Fawvor v. Texaco, Inc.

387 F. Supp. 626, 20 Fed. R. Serv. 2d 320, 3 OSHC (BNA) 1095, 1975 U.S. Dist. LEXIS 13996
CourtDistrict Court, E.D. Texas
DecidedFebruary 5, 1975
DocketB-73-CA-254
StatusPublished
Cited by13 cases

This text of 387 F. Supp. 626 (Fawvor v. Texaco, Inc.) is published on Counsel Stack Legal Research, covering District Court, E.D. Texas primary law. Counsel Stack provides free access to over 12 million legal documents including statutes, case law, regulations, and constitutions.

Bluebook
Fawvor v. Texaco, Inc., 387 F. Supp. 626, 20 Fed. R. Serv. 2d 320, 3 OSHC (BNA) 1095, 1975 U.S. Dist. LEXIS 13996 (E.D. Tex. 1975).

Opinion

ORDER

STEGER, District Judge.

The Court has before it a motion to dismiss for lack of subject matter jurisdiction, and a motion to strike plaintiff’s claims based on violations of the regulations promulgated under the Occupational Safety and Health Act, 29 U.S.C.A. § 651 et seq., filed by B & B Insulation.

By way of background, this is a suit seeking damages for personal injuries the plaintiff allegedly received while working for an independent contractor, Foster Wheeler, on the premises of the defendant Texaco. The plaintiff first brought suit against Texaco, alleging negligence with diversity of citizenship as the basis for jurisdiction. Although the plaintiff failed to include any allegation as to Texaco’s principal place of business in his complaint, the Court is satisfied from a review of the record that diversity jurisdiction does exist between Curtis Fawvor, a Texas citizen, and Texaco, a foreign corporation.

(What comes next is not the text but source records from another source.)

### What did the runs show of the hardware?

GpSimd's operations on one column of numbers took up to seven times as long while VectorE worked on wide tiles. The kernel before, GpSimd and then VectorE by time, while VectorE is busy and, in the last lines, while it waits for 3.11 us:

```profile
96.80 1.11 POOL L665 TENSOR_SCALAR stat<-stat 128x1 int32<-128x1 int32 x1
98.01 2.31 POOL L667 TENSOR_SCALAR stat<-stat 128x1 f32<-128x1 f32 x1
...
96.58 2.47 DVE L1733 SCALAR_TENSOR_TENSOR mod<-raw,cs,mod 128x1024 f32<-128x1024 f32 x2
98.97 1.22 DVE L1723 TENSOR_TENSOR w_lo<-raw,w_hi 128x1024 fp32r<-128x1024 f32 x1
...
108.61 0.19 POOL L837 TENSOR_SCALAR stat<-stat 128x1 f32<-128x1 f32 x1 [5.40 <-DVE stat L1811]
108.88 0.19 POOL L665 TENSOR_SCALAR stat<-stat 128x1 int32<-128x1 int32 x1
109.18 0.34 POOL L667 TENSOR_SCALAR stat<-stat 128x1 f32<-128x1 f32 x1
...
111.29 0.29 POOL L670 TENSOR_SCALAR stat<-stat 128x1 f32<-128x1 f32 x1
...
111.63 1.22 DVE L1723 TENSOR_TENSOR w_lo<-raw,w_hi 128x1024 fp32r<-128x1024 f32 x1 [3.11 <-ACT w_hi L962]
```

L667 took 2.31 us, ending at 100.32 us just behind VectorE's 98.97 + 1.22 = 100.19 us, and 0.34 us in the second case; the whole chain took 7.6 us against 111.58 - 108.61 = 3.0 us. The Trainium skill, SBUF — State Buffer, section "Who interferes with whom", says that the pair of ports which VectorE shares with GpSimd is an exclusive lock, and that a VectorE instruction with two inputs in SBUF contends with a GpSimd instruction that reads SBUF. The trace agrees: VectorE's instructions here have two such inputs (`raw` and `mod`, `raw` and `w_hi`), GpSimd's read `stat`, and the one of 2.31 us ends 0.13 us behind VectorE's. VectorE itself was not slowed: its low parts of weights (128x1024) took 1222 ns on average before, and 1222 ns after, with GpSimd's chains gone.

Thereafter, Texaco filed third-party complaints against the plaintiff’s employer, Foster Wheeler, and B & B Insulation, another independent contractor, seeking indemnity on the basis of contract in the former, and common law in the latter complaint. After these parties were brought into the case, the plaintiff filed an amended complaint naming Texaco and B & B as defendants. In his amended complaint, the plaintiff alleges that Texaco is ineorpo *628 rated in Delaware and has a permit to do business in Jefferson County, Texas, and the defendant, B & B, is a private corporation also permitted to do business in Texas. The amount in controversy is claimed to exceed $10,000.00.

It appears to the Court that the plaintiff is asserting jurisdiction on the basis of diversity of citizenship and ancillary jurisdiction in the first instance and federal question jurisdiction in the second instance. Federal question jurisdiction is predicated on the plaintiff’s claim that the Occupational Health and Safety Act of 1970 (hereinafter referred to as “OSHA”) creates a private cause of action for violations of the Act and the regulations promulgated thereunder.

At the outset, the Court notes that the diversity jurisdiction allegations are defectively pleaded in the plaintiff’s amended complaint. The complaint lacks allegations as to the principal place of business of both Texaco and B & B Insulation and also as to the place of incorporation of B & B. See Wright, Law of Federal Courts § 69 (2d ed. 1970). However, defective pleading can be cured by looking to the whole record, and upon so doing the Court finds that there is diversity of citizenship between the plaintiff and Texaco, but not between the plaintiff and B & B because that defendant was incorporated in Texas. See generally 2A Moore’s Federal Practice para. 8.10 (2d ed. 1974).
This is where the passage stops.